══ Records for this task ══

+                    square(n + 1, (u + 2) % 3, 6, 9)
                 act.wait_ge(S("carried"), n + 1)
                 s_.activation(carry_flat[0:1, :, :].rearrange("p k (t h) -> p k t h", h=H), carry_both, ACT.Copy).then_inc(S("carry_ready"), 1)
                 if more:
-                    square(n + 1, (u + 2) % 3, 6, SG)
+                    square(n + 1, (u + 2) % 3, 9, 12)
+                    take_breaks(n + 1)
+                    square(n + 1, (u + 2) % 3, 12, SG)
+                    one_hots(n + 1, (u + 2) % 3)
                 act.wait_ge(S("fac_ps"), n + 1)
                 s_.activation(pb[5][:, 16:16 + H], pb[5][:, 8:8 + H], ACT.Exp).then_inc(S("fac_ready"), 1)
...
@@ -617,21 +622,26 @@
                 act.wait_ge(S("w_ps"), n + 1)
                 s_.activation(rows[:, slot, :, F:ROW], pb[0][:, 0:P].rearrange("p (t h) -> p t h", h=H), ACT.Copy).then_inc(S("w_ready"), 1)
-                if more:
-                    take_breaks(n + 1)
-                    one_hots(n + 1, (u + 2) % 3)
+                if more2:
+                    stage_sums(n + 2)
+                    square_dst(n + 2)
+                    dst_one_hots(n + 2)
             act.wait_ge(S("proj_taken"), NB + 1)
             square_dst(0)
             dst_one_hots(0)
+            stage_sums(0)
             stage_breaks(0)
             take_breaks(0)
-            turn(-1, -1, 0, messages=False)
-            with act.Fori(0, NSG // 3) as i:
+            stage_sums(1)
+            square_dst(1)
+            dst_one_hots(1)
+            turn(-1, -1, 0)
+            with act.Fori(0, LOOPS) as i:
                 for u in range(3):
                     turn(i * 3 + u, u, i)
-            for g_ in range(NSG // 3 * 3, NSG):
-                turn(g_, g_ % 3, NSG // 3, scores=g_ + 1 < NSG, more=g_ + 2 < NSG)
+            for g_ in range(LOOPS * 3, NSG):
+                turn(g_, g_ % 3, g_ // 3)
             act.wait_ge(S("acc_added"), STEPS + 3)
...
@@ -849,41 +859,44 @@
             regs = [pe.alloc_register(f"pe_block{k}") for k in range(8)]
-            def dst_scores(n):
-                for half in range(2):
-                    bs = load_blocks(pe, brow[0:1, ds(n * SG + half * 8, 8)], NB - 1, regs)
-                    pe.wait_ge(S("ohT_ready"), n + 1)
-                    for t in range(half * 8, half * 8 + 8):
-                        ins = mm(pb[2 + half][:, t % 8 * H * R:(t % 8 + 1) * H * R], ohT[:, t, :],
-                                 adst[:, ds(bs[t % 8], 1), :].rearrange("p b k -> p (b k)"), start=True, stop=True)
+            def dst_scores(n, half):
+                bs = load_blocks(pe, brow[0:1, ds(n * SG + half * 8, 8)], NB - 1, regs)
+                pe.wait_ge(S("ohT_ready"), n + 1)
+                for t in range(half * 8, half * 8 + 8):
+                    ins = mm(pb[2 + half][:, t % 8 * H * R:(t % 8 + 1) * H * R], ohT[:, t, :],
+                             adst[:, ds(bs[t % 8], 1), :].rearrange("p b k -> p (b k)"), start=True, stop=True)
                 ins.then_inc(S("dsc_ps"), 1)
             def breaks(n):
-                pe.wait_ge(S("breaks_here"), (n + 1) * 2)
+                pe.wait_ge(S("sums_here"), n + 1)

═══

▶ **The problem**:
Reproduce the data shown above in its entirety, keeping each word as it is.

▶ **Task result**:
+                    square(n + 1, (u + 2) % 3, 6, 9)
                 act.wait_ge(S("carried"), n + 1)
                 s_.activation(carry_flat[0:1, :, :].rearrange("p k (t h) -> p k t h", h=H), carry_both, ACT.Copy).then_inc(S("carry_ready"), 1)
                 if more:
-                    square(n + 1, (u + 2) % 3, 6, SG)
+                    square(n + 1, (u + 2) % 3, 9, 12)
+                    take_breaks(n + 1)
+                    square(n + 1, (u + 2) % 3, 12, SG)
+                    one_hots(n + 1, (u + 2) % 3)
                 act.wait_ge(S("fac_ps"), n + 1)
                 s_.activation(pb[5][:, 16:16 + H], pb[5][:, 8:8 + H], ACT.Exp).then_inc(S("fac_ready"), 1)
...
@@ -617,21 +622,26 @@
                 act.wait_ge(S("w_ps"), n + 1)
                 s_.activation(rows[:, slot, :, F:ROW], pb[0][:, 0:P].rearrange("p (t h) -> p t h", h=H), ACT.Copy).then_inc(S("w_ready"), 1)
-                if more:
-                    take_breaks(n + 1)
-                    one_hots(n + 1, (u + 2) % 3)
+                if more2:
+                    stage_sums(n + 2)
+                    square_dst(n + 2)
+                    dst_one_hots(n + 2)
             act.wait_ge(S("proj_taken"), NB + 1)
             square_dst(0)
             dst_one_hots(0)
+            stage_sums(0)
             stage_breaks(0)
             take_breaks(0)
-            turn(-1, -1, 0, messages=False)
-            with act.Fori(0, NSG // 3) as i:
+            stage_sums(1)
+            square_dst(1)
+            dst_one_hots(1)
+            turn(-1, -1, 0)
+            with act.Fori(0, LOOPS) as i:
                 for u in range(3):
                     turn(i * 3 + u, u, i)
-            for g_ in range(NSG // 3 * 3, NSG):
-                turn(g_, g_ % 3, NSG // 3, scores=g_ + 1 < NSG, more=g_ + 2 < NSG)
+            for g_ in range(LOOPS * 3, NSG):
+                turn(g_, g_ % 3, g_ // 3)
             act.wait_ge(S("acc_added"), STEPS + 3)
...
@@ -849,41 +859,44 @@
             regs = [pe.alloc_register(f"pe_block{k}") for k in range(8)]
-            def dst_scores(n):
-                for half in range(2):
-                    bs = load_blocks(pe, brow[0:1, ds(n * SG + half * 8, 8)], NB - 1, regs)
-                    pe.wait_ge(S("ohT_ready"), n + 1)
-                    for t in range(half * 8, half * 8 + 8):
-                        ins = mm(pb[2 + half][:, t % 8 * H * R:(t % 8 + 1) * H * R], ohT[:, t, :],
-                                 adst[:, ds(bs[t % 8], 1), :].rearrange("p b k -> p (b k)"), start=True, stop=True)
+            def dst_scores(n, half):
+                bs = load_blocks(pe, brow[0:1, ds(n * SG + half * 8, 8)], NB - 1, regs)
+                pe.wait_ge(S("ohT_ready"), n + 1)
+                for t in range(half * 8, half * 8 + 8):
+                    ins = mm(pb[2 + half][:, t % 8 * H * R:(t % 8 + 1) * H * R], ohT[:, t, :],
+                             adst[:, ds(bs[t % 8], 1), :].rearrange("p b k -> p (b k)"), start=True, stop=True)
                 ins.then_inc(S("dsc_ps"), 1)
             def breaks(n):
-                pe.wait_ge(S("breaks_here"), (n + 1) * 2)
+                pe.wait_ge(S("sums_here"), n + 1)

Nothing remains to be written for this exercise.